Briskly written soap with down-to-earth types, mostly without the lachrymose contrivances of Hannah’s previous titles...

Sisters in and out of love.

Meghann Dontess is a high-powered matrimonial lawyer in Seattle who prefers sex with strangers to emotional intimacy: a strategy bound to backfire sooner or later, warns her tough-talking shrink. It’s advice Meghann decides to ignore, along with the memories of her difficult childhood, neglectful mother, and younger sister.

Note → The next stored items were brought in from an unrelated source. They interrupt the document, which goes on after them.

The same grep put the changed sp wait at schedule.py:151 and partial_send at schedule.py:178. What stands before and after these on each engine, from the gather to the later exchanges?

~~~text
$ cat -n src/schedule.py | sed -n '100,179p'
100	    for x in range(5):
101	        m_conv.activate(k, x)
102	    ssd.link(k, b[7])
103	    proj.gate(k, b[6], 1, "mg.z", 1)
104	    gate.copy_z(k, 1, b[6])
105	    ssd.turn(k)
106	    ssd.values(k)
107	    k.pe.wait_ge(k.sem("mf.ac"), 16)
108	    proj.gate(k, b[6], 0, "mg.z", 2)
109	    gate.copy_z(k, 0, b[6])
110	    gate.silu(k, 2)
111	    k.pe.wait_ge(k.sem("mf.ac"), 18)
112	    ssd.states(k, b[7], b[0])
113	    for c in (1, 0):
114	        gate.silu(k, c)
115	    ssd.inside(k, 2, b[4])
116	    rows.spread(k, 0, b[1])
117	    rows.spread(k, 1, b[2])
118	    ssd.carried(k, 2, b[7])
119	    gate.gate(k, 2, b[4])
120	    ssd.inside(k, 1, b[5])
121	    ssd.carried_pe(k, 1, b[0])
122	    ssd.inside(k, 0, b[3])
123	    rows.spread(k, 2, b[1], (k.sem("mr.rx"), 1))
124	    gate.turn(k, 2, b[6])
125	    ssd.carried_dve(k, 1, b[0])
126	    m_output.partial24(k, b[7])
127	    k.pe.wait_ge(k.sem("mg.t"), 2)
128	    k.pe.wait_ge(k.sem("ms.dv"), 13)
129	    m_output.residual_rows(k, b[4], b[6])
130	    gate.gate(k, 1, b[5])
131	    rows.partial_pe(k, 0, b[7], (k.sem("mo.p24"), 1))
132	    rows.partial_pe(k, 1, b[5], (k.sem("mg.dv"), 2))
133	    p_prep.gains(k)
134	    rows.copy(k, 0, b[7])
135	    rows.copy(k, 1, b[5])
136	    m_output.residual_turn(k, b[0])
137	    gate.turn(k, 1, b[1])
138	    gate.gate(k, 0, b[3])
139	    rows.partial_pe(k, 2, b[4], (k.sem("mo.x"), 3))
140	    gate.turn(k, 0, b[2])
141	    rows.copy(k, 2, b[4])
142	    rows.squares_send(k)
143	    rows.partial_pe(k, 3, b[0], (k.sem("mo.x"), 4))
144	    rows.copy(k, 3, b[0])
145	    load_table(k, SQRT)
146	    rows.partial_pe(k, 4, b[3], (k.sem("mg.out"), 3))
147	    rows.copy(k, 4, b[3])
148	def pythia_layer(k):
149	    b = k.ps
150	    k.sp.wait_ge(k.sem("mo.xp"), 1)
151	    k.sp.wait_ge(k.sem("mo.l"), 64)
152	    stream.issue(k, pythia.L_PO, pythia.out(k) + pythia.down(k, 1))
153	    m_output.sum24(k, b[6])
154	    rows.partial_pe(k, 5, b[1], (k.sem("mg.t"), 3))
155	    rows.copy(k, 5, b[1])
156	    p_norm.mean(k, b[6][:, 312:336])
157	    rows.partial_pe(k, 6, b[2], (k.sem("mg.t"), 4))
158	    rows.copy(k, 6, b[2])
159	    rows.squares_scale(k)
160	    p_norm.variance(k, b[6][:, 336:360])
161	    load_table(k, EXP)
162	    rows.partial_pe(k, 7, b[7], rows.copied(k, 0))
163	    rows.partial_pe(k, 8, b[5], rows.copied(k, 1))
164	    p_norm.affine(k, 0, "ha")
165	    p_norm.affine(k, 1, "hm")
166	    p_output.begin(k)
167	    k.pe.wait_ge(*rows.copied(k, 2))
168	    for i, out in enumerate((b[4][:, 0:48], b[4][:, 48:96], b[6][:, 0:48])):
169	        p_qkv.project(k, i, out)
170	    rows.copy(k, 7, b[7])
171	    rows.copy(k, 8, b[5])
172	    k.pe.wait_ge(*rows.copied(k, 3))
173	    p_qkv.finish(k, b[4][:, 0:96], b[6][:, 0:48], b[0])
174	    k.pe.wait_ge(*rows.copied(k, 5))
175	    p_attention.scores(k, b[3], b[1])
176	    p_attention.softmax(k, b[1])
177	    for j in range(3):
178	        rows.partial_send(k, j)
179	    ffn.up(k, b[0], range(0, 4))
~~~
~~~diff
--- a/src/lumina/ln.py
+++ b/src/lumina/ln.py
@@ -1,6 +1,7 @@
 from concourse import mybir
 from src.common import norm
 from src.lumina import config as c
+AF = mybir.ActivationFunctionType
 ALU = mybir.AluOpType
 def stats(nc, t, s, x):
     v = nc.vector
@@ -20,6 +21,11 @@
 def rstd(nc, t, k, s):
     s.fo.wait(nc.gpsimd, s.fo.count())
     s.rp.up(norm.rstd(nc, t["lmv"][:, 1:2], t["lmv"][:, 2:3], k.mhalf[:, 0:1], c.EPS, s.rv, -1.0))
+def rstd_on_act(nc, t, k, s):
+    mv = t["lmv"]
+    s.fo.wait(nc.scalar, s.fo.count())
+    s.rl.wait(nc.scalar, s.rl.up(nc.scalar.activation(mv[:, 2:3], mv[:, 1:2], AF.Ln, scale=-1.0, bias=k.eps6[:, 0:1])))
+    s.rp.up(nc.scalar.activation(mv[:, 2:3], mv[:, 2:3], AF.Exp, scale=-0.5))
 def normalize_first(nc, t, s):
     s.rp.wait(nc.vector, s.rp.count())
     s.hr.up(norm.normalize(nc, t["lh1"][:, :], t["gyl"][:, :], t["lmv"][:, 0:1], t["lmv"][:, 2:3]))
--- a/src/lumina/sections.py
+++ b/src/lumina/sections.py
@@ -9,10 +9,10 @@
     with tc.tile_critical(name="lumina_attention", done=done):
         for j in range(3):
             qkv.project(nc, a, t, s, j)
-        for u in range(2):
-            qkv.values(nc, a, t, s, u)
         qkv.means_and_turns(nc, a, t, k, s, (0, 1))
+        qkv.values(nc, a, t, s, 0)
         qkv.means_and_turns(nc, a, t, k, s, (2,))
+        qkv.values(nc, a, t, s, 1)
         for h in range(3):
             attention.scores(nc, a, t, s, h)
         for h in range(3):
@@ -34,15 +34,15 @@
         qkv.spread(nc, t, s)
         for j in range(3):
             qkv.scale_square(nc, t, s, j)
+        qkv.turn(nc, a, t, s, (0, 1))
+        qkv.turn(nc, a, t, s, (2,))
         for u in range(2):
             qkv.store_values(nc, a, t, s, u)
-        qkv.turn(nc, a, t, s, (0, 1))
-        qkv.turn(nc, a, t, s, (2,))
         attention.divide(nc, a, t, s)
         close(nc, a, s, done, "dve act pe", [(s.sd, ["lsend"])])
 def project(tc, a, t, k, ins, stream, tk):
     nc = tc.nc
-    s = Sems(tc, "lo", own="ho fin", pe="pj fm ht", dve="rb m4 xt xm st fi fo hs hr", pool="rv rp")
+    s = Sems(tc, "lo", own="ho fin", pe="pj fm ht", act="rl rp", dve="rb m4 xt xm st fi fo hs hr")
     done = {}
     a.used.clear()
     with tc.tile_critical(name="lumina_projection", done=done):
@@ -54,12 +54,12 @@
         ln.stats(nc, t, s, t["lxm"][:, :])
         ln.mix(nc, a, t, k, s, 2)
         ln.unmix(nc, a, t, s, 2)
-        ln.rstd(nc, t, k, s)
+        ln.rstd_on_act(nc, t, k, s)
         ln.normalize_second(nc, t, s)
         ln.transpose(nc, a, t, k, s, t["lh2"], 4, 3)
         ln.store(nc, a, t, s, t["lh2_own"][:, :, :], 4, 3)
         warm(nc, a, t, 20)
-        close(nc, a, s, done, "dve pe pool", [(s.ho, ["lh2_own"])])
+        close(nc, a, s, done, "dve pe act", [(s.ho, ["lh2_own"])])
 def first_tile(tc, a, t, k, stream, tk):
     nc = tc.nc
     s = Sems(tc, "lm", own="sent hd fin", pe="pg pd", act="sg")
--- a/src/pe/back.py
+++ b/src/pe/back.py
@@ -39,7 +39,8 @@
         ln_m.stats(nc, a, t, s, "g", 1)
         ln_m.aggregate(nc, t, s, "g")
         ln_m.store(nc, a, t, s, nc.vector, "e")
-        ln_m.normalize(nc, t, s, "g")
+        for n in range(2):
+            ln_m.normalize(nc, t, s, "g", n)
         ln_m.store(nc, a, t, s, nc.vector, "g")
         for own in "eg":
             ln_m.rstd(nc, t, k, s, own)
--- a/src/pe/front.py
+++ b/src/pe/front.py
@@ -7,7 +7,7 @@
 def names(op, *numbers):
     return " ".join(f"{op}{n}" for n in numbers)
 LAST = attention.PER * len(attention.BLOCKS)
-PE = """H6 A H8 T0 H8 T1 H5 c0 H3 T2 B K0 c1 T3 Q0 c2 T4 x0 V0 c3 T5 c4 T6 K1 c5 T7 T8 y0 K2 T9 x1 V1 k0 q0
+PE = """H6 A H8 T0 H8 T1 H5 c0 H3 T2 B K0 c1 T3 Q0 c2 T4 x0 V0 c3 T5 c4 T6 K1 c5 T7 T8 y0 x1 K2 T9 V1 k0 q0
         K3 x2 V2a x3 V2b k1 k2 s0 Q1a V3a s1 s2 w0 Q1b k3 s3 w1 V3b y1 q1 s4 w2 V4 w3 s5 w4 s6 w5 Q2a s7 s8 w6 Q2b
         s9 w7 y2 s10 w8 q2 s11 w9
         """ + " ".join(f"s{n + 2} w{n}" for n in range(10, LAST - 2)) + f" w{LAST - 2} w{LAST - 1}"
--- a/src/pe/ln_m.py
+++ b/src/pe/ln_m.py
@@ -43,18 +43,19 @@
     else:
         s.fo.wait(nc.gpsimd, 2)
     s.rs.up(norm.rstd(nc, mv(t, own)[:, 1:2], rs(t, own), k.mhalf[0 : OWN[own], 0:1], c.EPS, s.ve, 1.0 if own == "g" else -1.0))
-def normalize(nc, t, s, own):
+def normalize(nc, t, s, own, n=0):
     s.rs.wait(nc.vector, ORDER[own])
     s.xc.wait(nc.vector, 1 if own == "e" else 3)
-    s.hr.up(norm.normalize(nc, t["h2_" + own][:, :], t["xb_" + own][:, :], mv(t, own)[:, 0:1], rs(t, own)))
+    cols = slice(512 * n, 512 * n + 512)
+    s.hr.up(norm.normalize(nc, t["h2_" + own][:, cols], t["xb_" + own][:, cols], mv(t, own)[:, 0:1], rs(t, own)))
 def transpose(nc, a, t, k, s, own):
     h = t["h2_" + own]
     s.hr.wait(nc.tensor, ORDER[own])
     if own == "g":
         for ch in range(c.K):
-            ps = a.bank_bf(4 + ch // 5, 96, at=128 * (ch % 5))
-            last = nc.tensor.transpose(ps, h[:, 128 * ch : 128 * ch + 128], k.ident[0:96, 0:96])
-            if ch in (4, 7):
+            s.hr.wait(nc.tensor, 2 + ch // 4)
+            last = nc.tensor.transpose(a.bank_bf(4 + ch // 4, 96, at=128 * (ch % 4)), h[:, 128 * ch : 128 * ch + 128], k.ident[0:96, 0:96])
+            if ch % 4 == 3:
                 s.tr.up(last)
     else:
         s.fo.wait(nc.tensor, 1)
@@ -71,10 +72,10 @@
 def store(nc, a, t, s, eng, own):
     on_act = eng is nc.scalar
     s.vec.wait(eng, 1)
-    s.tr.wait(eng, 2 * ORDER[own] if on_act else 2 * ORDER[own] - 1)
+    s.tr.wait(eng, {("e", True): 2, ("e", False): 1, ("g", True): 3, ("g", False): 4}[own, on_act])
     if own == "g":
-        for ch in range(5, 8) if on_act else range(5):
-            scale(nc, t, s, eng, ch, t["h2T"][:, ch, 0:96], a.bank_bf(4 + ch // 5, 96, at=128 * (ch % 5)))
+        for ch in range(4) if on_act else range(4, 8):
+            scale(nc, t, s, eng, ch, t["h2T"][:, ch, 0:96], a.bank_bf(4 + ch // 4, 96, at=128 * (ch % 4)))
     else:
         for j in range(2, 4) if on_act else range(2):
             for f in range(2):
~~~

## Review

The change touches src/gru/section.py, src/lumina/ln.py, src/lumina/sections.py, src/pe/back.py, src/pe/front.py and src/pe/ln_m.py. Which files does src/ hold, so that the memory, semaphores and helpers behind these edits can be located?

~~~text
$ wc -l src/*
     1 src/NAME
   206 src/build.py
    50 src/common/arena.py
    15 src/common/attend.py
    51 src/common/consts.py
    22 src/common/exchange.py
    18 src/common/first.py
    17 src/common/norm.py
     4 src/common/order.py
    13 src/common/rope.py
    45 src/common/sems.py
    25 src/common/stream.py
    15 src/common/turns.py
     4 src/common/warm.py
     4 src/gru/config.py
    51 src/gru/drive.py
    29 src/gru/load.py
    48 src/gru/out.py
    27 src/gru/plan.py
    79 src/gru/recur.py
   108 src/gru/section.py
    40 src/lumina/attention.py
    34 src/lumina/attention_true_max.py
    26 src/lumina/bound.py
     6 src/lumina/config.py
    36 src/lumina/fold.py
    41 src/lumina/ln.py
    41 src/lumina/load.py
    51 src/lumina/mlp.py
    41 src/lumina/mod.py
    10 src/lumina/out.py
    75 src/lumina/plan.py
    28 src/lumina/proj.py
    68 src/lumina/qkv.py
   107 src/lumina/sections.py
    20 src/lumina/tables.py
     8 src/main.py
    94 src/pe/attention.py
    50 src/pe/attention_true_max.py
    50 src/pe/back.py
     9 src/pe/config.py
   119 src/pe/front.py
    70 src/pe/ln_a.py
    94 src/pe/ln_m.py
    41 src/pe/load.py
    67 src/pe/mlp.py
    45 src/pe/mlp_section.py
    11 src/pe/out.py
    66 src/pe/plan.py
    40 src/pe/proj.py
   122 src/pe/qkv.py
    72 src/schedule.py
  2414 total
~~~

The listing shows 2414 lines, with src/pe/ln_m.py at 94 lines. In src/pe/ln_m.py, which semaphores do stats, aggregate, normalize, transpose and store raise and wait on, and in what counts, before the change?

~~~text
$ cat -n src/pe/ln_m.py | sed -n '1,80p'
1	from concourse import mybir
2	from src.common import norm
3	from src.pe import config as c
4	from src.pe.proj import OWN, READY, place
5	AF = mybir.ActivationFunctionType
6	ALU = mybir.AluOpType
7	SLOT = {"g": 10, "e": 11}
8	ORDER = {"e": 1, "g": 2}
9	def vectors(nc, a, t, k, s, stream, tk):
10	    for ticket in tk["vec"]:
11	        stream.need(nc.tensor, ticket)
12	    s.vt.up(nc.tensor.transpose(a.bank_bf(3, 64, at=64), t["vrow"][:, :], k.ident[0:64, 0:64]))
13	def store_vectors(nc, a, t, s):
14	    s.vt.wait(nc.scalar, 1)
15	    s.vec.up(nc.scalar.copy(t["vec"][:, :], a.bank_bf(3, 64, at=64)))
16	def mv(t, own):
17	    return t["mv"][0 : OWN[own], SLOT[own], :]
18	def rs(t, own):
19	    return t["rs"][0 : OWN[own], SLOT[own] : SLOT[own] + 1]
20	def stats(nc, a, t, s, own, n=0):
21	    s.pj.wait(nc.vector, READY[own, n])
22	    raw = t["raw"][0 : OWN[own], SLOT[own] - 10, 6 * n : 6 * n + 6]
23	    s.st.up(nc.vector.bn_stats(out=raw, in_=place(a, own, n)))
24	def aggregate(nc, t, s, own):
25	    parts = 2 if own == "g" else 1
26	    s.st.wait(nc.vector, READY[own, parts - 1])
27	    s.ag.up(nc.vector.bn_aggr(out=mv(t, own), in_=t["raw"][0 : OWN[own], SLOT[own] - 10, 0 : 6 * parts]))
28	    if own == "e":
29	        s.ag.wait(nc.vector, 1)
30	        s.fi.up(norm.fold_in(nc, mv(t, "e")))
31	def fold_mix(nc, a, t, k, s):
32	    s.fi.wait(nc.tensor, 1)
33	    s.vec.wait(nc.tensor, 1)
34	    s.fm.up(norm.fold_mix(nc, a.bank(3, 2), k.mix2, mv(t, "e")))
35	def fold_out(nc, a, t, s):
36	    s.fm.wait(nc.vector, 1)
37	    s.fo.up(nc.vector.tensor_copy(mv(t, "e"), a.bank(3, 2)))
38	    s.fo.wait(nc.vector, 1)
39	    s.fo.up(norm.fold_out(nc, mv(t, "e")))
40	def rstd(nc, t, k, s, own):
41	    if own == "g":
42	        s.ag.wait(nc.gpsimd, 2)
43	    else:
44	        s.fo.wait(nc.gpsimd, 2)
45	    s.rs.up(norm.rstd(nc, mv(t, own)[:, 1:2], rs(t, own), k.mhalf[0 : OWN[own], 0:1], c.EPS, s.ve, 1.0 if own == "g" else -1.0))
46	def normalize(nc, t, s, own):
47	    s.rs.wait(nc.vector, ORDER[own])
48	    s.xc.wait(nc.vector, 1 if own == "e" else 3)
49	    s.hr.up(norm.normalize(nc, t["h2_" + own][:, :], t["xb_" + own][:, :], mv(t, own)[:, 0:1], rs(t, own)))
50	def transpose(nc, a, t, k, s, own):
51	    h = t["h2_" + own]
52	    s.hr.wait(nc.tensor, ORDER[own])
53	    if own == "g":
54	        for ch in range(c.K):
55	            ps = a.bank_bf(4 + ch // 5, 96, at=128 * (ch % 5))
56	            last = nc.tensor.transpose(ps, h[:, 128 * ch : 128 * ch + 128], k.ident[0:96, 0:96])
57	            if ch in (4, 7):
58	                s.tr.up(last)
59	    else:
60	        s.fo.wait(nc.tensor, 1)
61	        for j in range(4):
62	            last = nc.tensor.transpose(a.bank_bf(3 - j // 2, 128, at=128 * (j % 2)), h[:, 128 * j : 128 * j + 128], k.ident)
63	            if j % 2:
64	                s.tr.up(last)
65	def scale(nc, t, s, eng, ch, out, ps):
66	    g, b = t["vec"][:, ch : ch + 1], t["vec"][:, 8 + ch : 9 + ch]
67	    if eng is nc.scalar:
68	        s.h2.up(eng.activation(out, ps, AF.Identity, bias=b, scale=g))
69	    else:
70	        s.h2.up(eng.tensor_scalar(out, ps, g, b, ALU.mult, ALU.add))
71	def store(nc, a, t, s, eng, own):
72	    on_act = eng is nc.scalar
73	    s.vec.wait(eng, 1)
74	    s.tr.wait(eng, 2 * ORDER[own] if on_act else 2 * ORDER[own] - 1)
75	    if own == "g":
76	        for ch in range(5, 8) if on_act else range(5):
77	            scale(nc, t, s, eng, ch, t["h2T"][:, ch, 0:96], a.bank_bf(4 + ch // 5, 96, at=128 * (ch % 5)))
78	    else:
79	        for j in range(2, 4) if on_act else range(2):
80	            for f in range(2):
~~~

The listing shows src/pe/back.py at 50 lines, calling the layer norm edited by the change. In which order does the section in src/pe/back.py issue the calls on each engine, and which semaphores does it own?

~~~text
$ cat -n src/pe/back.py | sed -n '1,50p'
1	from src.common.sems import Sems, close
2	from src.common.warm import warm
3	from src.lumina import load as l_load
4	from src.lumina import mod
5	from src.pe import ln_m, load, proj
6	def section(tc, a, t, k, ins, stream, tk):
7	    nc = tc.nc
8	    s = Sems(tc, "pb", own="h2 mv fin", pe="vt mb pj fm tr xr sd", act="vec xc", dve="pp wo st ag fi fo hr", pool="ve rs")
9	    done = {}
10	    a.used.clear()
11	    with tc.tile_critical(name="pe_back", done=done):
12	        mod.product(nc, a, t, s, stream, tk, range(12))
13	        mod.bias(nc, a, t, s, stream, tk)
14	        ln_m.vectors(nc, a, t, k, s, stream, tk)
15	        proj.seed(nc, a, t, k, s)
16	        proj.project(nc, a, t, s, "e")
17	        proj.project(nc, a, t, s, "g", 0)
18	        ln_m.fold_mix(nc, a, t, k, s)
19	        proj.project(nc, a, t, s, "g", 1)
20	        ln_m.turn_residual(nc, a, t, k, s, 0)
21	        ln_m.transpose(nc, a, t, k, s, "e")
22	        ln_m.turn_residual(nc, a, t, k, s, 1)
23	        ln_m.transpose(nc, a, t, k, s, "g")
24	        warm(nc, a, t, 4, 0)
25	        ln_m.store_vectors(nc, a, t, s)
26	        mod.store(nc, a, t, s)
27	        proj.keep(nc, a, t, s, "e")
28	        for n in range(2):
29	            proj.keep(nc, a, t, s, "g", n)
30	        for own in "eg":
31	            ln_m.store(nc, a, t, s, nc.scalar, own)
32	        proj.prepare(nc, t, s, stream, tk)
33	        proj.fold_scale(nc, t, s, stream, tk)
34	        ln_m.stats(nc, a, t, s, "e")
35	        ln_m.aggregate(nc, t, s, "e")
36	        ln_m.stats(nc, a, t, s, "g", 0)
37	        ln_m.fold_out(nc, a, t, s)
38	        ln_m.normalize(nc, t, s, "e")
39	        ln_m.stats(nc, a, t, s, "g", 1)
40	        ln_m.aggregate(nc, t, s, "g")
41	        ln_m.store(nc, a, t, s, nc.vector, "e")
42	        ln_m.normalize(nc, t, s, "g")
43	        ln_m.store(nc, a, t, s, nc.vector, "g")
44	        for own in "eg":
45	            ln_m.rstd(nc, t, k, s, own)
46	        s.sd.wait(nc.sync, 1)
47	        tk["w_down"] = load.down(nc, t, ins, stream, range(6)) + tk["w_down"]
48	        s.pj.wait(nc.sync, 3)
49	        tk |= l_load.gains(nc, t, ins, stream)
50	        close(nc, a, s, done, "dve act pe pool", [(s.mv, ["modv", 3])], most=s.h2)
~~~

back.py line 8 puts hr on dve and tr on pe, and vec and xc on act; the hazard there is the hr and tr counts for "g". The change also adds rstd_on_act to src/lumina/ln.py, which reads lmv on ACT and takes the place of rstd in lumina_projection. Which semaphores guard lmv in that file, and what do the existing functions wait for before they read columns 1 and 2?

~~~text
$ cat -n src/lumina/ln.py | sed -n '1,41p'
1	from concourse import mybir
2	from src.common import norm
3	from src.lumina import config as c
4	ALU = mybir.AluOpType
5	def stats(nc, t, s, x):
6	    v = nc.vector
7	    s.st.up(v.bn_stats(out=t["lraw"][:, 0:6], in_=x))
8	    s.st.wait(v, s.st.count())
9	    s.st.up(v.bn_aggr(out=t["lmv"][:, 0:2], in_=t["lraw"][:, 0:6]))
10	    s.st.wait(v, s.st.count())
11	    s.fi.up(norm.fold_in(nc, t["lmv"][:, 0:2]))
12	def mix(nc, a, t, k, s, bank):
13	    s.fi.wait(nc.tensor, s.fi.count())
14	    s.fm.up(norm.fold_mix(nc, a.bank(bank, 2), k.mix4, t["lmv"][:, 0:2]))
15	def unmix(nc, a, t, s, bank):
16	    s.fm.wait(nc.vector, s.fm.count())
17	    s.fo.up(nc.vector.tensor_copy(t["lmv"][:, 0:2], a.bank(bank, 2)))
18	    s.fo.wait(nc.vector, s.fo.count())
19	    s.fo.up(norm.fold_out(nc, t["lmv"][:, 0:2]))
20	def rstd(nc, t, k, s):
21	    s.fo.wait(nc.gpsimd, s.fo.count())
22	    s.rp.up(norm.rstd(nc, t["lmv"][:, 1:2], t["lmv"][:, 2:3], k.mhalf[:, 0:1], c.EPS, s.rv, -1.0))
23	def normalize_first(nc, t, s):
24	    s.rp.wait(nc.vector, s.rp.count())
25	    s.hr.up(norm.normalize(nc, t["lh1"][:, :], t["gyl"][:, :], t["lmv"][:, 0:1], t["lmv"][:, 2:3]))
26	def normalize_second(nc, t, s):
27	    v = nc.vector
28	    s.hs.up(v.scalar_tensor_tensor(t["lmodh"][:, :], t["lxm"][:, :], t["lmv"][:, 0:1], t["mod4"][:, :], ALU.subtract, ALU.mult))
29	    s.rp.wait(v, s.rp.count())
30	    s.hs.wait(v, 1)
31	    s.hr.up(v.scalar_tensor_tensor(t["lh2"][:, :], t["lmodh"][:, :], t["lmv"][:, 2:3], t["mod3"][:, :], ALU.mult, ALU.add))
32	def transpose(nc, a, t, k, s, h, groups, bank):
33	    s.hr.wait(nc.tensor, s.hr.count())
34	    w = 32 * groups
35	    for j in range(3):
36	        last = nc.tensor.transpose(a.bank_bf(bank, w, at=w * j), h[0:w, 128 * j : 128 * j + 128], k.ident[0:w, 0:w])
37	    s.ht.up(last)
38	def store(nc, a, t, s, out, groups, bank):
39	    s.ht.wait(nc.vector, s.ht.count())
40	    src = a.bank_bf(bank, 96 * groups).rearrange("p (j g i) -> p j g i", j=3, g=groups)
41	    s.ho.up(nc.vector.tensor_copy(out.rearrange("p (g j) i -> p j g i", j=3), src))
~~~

Though she managed to reunite Claire with Sam Cavenaugh (her father but not Meghann’s) when her mother abandoned both girls long ago, Meghann still feels guilty that her sister’s life doesn’t measure up, at least on her terms. Never married, Claire ekes out a living running a country campground with her dad and is raising her six-year-old daughter on her own. When she falls in love for the first time with an up-and-coming country musician, Meghann is appalled: Bobby Austin is a three-time loser at marriage—how on earth can Claire be so blind? Bobby’s blunt explanation doesn’t exactly satisfy the concerned big sister, who busies herself planning Claire’s dream wedding anyway. And, to relieve the stress, she beds various guys she picks up in bars, including Dr. Joe Wyatt, a neurosurgeon turned homeless drifter after the demise of his beloved wife Diane (whom he euthanized). When Claire’s awful headache turns out to be a kind of brain tumor known among neurologists as a “terminator,” Joe rallies. Turns out that Claire had befriended his wife on her deathbed, and now in turn he must try to save her. Is it too late? Will Meghann find true love at last?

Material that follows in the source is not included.